Austria: Anger as Kurz blames minorities for spreading COVID-19

Austrian chancellor said people who spent summer in ‘countries of origin’ brought coronavirus back.

Kurz Austria
Austrian Chancellor Sebastian Kurz is a 34-year-old conservative politician who runs a coalition with the Green Party [Visar Kryeziu/AP]

Austria on Monday ended its second strict coronavirus lockdown and is applying softer measures, which will include entry restrictions in the coming weeks.

Those rules are designed to limit travel into the country during the Christmas holiday period, conservative Chancellor Sebastian Kurz told reporters last week.

In this context, he and Interior Minister Karl Nehammer mainly referred to the “Western Balkans” as a region from where the virus could be imported into Austria.

“We had very low infection rates in the summer after the lockdown and then returning travellers, especially those who spent the summer in their countries of origin, have brought infection back into the country,” said Kurz.

The two officials based their statement on data from the Agency for Health and Food Security (AGES).

“At least 30 percent of infections were from returnees from abroad and over 72 percent of infections were from returnees especially from the Western Balkans,” said Nehammer.

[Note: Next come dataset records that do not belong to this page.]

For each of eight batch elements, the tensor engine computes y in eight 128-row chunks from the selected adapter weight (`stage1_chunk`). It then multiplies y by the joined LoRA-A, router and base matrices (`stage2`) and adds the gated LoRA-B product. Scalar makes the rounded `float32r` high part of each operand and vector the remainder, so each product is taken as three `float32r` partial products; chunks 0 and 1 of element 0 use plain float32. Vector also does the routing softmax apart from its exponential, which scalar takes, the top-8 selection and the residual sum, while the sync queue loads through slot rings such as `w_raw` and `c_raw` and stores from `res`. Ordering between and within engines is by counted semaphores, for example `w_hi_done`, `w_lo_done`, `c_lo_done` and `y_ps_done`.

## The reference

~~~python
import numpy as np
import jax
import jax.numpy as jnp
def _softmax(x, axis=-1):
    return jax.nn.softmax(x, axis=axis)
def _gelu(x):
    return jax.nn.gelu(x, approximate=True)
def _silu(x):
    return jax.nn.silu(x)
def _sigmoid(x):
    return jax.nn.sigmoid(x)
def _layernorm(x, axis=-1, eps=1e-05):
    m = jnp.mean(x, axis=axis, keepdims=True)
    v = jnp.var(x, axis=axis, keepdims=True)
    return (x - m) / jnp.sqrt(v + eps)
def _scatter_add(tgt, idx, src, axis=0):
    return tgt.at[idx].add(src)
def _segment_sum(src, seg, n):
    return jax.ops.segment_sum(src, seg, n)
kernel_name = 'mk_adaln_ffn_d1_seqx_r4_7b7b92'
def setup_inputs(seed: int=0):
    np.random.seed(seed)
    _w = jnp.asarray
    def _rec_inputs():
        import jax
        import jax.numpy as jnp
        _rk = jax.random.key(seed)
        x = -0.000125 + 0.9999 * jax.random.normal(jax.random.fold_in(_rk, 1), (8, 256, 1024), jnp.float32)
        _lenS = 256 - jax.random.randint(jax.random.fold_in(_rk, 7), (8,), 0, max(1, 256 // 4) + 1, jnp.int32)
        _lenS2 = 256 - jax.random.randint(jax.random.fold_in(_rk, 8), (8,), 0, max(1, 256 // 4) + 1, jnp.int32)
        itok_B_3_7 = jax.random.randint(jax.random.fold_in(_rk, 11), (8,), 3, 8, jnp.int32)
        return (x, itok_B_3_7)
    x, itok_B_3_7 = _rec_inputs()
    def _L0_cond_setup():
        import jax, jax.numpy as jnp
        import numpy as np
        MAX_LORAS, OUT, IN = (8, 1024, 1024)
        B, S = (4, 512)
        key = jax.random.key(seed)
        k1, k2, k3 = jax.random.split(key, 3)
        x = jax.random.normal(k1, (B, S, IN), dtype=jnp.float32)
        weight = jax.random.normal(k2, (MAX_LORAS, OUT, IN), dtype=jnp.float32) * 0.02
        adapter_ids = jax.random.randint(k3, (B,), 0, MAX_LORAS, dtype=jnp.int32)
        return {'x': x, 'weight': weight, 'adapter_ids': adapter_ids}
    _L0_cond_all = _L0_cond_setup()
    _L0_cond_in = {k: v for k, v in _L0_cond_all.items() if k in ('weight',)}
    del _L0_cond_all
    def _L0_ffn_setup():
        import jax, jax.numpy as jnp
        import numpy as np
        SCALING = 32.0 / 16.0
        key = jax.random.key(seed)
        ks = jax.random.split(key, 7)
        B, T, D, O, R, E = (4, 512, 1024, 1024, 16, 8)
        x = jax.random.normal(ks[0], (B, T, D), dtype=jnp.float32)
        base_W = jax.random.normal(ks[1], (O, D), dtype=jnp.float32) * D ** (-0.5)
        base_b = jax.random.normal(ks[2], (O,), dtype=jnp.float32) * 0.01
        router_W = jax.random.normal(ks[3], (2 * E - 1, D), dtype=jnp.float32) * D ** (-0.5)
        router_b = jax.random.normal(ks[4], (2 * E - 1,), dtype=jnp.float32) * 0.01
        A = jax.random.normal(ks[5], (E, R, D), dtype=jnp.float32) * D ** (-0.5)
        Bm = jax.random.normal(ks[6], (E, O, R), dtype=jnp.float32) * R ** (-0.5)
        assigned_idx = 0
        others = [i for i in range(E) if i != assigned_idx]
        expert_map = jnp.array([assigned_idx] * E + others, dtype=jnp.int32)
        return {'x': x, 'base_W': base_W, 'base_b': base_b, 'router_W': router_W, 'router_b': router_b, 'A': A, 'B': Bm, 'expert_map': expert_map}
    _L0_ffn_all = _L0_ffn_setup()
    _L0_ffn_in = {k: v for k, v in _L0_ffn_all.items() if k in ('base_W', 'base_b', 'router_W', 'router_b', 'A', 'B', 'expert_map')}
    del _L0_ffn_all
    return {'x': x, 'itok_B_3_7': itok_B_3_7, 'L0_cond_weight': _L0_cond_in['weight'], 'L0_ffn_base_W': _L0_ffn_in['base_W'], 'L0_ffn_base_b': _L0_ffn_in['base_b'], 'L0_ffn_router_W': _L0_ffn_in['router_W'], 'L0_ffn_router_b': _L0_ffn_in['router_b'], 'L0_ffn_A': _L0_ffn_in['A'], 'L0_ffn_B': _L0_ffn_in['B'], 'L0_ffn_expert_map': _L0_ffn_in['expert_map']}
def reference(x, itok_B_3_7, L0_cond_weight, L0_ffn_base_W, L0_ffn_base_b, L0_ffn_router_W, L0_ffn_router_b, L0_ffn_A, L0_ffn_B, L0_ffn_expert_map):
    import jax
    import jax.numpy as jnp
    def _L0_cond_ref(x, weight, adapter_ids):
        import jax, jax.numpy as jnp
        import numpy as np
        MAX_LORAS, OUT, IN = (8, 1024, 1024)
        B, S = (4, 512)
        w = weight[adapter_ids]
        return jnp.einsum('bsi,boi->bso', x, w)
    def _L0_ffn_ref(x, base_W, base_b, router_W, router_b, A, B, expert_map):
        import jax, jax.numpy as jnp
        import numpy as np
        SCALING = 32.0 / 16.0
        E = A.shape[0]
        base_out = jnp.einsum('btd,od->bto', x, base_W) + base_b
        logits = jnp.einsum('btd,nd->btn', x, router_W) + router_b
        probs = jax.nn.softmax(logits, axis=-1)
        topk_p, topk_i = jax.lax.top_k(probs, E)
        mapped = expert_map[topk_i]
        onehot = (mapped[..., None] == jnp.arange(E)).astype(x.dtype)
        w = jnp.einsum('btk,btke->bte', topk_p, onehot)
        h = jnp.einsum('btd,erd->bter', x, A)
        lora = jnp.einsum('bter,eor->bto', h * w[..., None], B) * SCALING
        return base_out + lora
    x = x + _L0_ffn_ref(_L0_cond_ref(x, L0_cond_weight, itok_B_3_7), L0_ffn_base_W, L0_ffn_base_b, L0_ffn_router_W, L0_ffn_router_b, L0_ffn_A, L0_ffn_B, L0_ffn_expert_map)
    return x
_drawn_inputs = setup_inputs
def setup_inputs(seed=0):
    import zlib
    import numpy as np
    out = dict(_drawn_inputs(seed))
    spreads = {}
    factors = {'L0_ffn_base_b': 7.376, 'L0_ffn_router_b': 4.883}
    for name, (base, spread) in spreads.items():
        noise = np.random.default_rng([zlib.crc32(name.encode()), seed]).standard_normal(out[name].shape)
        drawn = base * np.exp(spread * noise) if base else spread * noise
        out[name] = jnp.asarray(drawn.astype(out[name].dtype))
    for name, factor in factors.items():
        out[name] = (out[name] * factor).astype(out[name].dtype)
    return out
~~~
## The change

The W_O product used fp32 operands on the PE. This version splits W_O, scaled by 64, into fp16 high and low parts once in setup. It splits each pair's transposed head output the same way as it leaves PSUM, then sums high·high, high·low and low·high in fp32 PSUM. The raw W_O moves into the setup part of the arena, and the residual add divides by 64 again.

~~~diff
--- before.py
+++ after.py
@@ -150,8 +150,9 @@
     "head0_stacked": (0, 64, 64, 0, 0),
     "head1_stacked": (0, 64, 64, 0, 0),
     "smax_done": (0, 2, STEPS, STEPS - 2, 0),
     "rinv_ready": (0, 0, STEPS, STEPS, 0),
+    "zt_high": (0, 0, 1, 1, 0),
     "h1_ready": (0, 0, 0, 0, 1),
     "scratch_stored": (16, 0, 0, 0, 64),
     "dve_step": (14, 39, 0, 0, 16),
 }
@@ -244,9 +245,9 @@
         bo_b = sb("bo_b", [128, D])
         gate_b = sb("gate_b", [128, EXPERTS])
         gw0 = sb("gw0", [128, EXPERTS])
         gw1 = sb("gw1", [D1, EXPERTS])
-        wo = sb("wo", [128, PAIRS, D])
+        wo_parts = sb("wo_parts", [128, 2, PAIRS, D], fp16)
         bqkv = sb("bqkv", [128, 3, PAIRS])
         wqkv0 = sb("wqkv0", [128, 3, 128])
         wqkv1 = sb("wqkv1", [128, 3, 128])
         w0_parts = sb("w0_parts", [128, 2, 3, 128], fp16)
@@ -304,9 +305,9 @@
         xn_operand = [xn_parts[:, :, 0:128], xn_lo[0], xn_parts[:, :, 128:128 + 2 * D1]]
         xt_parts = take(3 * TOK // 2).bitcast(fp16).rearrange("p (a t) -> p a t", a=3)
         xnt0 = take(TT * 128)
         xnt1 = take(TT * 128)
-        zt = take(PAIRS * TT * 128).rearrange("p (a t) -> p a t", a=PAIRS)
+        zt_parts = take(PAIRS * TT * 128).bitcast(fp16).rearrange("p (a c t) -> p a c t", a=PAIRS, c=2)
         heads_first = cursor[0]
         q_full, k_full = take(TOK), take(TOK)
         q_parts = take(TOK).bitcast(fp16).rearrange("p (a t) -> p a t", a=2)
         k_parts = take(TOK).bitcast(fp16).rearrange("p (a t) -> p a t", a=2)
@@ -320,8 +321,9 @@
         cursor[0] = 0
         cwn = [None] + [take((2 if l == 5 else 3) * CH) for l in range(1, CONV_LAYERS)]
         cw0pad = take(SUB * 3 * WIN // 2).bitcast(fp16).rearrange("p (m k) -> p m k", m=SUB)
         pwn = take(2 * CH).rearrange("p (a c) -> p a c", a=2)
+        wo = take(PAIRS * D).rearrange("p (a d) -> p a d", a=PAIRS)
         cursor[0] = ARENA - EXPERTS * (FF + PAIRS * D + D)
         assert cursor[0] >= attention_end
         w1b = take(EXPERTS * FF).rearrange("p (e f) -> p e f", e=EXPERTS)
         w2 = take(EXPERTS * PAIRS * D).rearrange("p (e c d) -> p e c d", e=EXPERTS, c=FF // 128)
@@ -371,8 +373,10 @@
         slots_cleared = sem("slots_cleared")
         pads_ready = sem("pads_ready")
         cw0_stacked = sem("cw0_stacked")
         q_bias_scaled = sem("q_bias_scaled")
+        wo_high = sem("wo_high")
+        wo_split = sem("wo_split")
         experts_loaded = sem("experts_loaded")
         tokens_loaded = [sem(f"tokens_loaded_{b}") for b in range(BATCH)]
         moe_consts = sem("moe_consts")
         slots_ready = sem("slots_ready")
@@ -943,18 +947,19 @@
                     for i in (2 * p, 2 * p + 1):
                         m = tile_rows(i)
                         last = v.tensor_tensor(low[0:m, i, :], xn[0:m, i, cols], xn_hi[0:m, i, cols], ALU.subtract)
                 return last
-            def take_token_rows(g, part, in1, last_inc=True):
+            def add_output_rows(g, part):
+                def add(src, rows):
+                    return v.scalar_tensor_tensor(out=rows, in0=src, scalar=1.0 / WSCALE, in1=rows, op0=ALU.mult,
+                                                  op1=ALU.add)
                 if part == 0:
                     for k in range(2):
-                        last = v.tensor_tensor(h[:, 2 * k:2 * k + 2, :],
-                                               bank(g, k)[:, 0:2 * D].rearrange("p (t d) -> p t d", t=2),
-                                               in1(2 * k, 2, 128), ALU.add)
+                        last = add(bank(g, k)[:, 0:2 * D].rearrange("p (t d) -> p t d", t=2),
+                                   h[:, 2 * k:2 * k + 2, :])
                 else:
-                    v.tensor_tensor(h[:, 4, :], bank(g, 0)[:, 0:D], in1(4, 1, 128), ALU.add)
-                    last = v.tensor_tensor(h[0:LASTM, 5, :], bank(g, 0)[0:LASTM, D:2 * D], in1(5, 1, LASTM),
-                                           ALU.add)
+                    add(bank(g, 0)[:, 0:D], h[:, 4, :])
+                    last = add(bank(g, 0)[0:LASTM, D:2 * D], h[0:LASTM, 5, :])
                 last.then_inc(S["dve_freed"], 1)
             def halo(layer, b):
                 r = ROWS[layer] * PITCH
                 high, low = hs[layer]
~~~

AGES told Al Jazeera that in August, slightly more than one-third of the infections were due to an infection source abroad.

Since Kurz and Nehammer’s comments were understood as blaming foreigners and minorities, there was outrage among the ruling administration’s coalition partner, the Green Party.

Vice Chancellor Werner Kogler, from the Green Party, accused Kurz of a “lack of sensitivity”.

One Twitter user said: “My Balkan mum has coronavirus. She didn’t get infected in the Balkans either, but in the hospital where she works. People ‘from the Balkans and Turkey’ clean Austrian hospitals and care for … infected people, while they have not seen their families at home for a year.”

In a follow-up interview, Kurz said: “Everyone who knows me knows how closely I am connected with the Western Balkans and in my view, every accusation is therefore somewhat absurd.

“Since I was foreign minister, I have been fighting for the Western Balkan states to gain an EU-membership.”

He added that he visits the Western Balkans often, has friendly relations with governments there, and enjoys friendships with people with Western Balkan origins.

But the damage was already done.

“The statement made by Chancellor Sebastian Kurz last week is counterproductive and narrow-minded. Playing people against each other and making scapegoats of minorities is an anti-human rights strategy,” Heinz Patzelt, head of Amnesty International Austria, told Al Jazeera.

“The COVID-19 pandemic is a global challenge. If there is one thing the past few months of crisis have shown, it is that selfishness and purely national initiatives are not getting us anywhere. That is why we need politicians whose sense of responsibility does not end at the national border. An Austria-first policy cannot be the way to find the best solution.”